"Dangerous." He tastes the word. "Perhaps. But dangerous does not mean invulnerable."
The whispers from the new passages grow louder, more insistent. But there’s frustration underneath the false sweetness now.
She will not come alone. The orc guards her too well...
"You hear them too," I say.
"Aye." His jaw clenches. "The monks. What remains of them. He’s been busy while we slept."
A new sound echoes through the chamber—wet, sliding. The walls themselves begin to move, stone flowing into impossible shapes. The passages stretch longer, branching into corridors that shouldn’t exist.
"The abbey lives," I whisper.
"The abbey serves." Krath’s hand drops to his sword hilt. "And it’s hungry."
That’s when the first bone-wight emerges from the original passage—skeletal, wrapped in burial cloth, green fire burning in its empty sockets. Then another. The whispers turn to hissing as more of the creatures shamble into view.
"Stay behind me," Krath growls, but even as he draws his blade, I feel the invisible tether between us pull taut. Whatever magic binds us won’t let me retreat while he advances.
The first wight lunges with claws extended. Krath’s sword sweeps in a horizontal arc, ember-light flaring along the edge. Bone and sinew part, and the creature’s skull goes spinning across the chamber.
But more are coming. Too many.
I try to back away from the advancing horde, but my feet won’t obey. Every step Krath takes toward danger drags me with him, as if we’re tethered by invisible chains.
"I can’t—" I stumble forward as he engages another wight. "The binding won’t let me?—"
"Fuck." Krath spins, catching my arm before I fall into reach of gnashing teeth. "I should have realized?—"
A bone-wight lunges from his blind side. No time to block, no time to dodge. Claws rake across his forearm, tearing through armor and flesh.
Pain sears up my arm—white-hot, immediate. I cry out, clutching at a wound that isn’t there, feeling his blood flow from invisible cuts in my skin.
His pain is my pain.
"Now you understand," he snarls, blood dripping from his torn arm onto the stone. "We share everything. Pain. Wounds. Death."
The reality crashes over me. Not just philosophical binding, but physical. Visceral. Every injury he takes, I feel.

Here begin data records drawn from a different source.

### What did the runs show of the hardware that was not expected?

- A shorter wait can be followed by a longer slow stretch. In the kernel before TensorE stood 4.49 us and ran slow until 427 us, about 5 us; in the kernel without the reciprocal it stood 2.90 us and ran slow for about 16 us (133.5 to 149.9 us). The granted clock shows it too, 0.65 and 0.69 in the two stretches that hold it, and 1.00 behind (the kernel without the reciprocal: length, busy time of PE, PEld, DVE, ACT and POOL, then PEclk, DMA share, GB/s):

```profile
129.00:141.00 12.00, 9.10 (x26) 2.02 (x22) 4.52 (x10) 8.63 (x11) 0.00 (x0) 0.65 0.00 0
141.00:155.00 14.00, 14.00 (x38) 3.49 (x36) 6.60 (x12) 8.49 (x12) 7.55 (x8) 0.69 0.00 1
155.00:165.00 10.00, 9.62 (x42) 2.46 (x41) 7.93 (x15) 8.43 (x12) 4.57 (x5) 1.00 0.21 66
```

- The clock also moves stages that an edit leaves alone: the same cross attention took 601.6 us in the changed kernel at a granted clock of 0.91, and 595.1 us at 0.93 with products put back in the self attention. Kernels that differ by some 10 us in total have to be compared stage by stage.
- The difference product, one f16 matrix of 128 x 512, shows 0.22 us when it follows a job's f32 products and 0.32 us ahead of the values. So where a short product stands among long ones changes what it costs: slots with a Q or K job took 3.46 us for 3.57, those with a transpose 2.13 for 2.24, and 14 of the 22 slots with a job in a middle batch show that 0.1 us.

Every risk he faces becomes mine.
"You should have warned me."
"Would it have changed anything?" He cleaves another wight in half, ash and bone fragments spraying across the floor. "Would you have walked away?"
No.
The honest answer sits heavy in my chest. Even knowing the cost, even understanding the price, I would have made the samechoice. The knowledge called to me too strongly. The power was too tempting.
Another wight circles toward my unprotected side. Krath starts to turn, but there are too many directions to guard.
I pull chalk from my satchel, scrawling a sigil in the air with shaking fingers. "Ignis mortuum!"
Blue-white fire erupts from my palm, engulfing the creature and reducing it to drifting ash. The magic feels clean against the necromantic filth, burning away rot and darkness.
Krath spins toward me, shock clear in his ember eyes. "You?—"
"Hid my strength?" I manage another sigil, catching a second wight in flames. "The coven teaches defense first. I just never mentioned how good I got at it."
Something passes across his expression—surprise melting into what might be respect. Or admiration. The look sends unwelcome warmth through my chest.